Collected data
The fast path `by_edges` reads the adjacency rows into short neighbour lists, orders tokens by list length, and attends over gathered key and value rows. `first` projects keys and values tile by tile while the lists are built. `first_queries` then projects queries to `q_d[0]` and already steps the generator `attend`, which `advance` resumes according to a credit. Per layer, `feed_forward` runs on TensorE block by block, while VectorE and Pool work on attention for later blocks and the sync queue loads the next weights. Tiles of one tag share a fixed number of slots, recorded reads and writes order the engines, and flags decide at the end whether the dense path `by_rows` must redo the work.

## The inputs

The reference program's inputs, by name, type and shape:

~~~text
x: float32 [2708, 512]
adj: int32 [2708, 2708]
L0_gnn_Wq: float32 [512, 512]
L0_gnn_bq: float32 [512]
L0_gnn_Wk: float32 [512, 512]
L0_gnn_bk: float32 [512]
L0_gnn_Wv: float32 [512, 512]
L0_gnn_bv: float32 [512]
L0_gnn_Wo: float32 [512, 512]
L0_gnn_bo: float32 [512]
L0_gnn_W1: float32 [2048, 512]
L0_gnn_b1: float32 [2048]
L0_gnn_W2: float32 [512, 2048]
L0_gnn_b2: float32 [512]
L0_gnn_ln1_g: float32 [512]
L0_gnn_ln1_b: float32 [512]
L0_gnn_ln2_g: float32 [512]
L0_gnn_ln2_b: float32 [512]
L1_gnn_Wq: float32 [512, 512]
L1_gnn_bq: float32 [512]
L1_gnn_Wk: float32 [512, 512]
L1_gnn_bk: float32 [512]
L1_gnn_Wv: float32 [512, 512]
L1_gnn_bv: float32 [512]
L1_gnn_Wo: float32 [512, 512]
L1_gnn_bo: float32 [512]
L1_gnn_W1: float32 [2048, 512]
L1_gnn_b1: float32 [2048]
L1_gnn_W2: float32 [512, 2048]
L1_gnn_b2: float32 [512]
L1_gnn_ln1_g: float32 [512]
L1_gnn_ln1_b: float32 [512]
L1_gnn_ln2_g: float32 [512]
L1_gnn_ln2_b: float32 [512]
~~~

Exercise ▸ Starting at the line with "L1_gnn_W1: float32 [2048, 512]", retype each line through the final one in the data above, unchanged and with nothing added.

Solution ▸
L1_gnn_W1: float32 [2048, 512]
L1_gnn_b1: float32 [2048]
L1_gnn_W2: float32 [512, 2048]
L1_gnn_b2: float32 [512]
L1_gnn_ln1_g: float32 [512]
L1_gnn_ln1_b: float32 [512]
L1_gnn_ln2_g: float32 [512]
L1_gnn_ln2_b: float32 [512]
~~~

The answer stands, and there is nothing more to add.